Tramutare il nero in bianco, portare la luce laddove c’è buio: la metafora evocativa di una luce che penetra l’oscurità di un vetro, e col suo apporto luminoso riesce a costruire autentiche immagini, richiama l’idea di un paziente che si affida all’Io ausiliario del terapeuta e gli consente di far luce nel suo mondo oscuro e inconoscibile, fendendo quelle difese, ostinate e aggressive, che costituiscono le sbarre di una prigione travestita di libertà.

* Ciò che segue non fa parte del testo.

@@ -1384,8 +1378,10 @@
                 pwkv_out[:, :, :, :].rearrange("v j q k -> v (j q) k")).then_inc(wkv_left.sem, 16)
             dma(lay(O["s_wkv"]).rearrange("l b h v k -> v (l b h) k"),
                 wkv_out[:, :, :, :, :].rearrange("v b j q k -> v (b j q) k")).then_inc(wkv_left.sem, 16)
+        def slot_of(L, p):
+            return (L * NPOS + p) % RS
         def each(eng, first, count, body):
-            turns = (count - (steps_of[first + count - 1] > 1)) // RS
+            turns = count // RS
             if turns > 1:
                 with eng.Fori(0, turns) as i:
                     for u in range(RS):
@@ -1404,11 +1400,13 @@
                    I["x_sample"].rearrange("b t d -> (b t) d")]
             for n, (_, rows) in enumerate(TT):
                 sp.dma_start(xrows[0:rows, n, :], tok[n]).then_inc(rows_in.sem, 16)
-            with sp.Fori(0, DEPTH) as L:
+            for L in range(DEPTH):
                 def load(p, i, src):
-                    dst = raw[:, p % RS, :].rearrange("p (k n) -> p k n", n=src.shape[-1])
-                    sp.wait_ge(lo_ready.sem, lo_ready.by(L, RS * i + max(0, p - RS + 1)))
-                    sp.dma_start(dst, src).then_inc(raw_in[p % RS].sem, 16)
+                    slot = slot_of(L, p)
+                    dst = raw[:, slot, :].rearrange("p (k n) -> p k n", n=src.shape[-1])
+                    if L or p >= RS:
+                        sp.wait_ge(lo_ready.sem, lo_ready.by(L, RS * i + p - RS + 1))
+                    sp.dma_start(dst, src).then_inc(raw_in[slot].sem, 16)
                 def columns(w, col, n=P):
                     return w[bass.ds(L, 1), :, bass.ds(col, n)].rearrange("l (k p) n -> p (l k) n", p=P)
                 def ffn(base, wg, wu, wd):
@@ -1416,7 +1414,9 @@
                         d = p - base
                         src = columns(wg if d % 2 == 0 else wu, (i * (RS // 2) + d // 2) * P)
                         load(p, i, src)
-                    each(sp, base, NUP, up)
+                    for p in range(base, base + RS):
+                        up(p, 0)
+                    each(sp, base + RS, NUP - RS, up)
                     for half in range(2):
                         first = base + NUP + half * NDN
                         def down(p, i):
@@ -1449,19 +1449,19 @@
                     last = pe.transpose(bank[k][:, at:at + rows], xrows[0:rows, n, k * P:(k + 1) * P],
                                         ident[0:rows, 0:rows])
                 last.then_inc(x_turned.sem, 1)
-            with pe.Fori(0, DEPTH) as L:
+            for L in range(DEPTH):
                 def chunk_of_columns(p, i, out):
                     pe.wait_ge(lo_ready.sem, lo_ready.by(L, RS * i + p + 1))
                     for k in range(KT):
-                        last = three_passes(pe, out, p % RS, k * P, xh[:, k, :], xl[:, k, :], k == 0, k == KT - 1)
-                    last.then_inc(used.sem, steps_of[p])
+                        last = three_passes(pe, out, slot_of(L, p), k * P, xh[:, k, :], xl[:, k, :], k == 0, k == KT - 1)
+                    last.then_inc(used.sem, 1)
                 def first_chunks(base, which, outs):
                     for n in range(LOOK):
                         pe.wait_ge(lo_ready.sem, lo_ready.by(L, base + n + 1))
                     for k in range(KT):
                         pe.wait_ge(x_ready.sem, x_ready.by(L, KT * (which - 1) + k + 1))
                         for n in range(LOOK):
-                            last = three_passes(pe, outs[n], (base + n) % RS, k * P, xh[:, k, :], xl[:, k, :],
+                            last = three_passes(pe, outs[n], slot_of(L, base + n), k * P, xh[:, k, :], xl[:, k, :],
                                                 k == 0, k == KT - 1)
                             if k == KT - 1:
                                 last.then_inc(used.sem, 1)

Lo scopo, in pittura come in terapia, diventa allora l’avvento del bianco, nella cui dimensione ogni fragore si annulla, e il resto dei colori viene inghiottito per lasciare il posto ad un silenzio creativo e chiarificante che consente la fuga verso infinite nuove possibilità.
Costruito sul filo ambivalente di un disordine che, mentre si afferma ostinatamente, chiede di essere disconfermato, il testo di Rivardo e Muzio Treccani analizza la simbologia espressiva dei pazienti con coraggio e chiarezza, contribuendo a portare la luce laddove, in apparenza, sembra esistere la sola oscurità. L’espressione mortifera del no può così diventare, come nel vetro scuro di Klee, una fenditura significante in grado di sostituire il bianco di Eros al nero di Tanatos. In vista di una trasformazione, un’evoluzione pacificante e produttiva che in ogni guerra rappresenta la sola autentica vittoria.